The expected output is the data below, restated word for word.

━━━━━━

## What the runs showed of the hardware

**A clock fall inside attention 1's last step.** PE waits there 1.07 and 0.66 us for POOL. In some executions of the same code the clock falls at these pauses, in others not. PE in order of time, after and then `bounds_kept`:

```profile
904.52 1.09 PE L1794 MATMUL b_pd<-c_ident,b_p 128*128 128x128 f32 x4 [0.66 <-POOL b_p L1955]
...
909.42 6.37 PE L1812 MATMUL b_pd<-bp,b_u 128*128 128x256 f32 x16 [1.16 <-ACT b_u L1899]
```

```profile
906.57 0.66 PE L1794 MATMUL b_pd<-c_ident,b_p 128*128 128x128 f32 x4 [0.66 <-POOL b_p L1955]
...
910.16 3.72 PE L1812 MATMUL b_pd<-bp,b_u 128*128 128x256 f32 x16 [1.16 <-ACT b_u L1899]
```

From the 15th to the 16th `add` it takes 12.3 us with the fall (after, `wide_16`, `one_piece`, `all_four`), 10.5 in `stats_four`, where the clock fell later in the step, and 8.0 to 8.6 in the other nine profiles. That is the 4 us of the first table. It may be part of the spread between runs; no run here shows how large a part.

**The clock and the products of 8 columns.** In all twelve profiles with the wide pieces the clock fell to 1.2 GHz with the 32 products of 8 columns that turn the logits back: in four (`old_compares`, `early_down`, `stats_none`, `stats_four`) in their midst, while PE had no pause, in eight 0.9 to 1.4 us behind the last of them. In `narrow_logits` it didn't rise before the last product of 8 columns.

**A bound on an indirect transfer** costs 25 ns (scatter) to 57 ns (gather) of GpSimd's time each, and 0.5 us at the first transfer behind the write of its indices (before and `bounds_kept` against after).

━━━━━━

SOLUTION:
## What the runs showed of the hardware

**A clock fall inside attention 1's last step.** PE waits there 1.07 and 0.66 us for POOL. In some executions of the same code the clock falls at these pauses, in others not. PE in order of time, after and then `bounds_kept`:

```profile
904.52 1.09 PE L1794 MATMUL b_pd<-c_ident,b_p 128*128 128x128 f32 x4 [0.66 <-POOL b_p L1955]
...
909.42 6.37 PE L1812 MATMUL b_pd<-bp,b_u 128*128 128x256 f32 x16 [1.16 <-ACT b_u L1899]
```

```profile
906.57 0.66 PE L1794 MATMUL b_pd<-c_ident,b_p 128*128 128x128 f32 x4 [0.66 <-POOL b_p L1955]
...
910.16 3.72 PE L1812 MATMUL b_pd<-bp,b_u 128*128 128x256 f32 x16 [1.16 <-ACT b_u L1899]
```

From the 15th to the 16th `add` it takes 12.3 us with the fall (after, `wide_16`, `one_piece`, `all_four`), 10.5 in `stats_four`, where the clock fell later in the step, and 8.0 to 8.6 in the other nine profiles. That is the 4 us of the first table. It may be part of the spread between runs; no run here shows how large a part.

**The clock and the products of 8 columns.** In all twelve profiles with the wide pieces the clock fell to 1.2 GHz with the 32 products of 8 columns that turn the logits back: in four (`old_compares`, `early_down`, `stats_none`, `stats_four`) in their midst, while PE had no pause, in eight 0.9 to 1.4 us behind the last of them. In `narrow_logits` it didn't rise before the last product of 8 columns.

**A bound on an indirect transfer** costs 25 ns (scatter) to 57 ns (gather) of GpSimd's time each, and 0.5 us at the first transfer behind the write of its indices (before and `bounds_kept` against after).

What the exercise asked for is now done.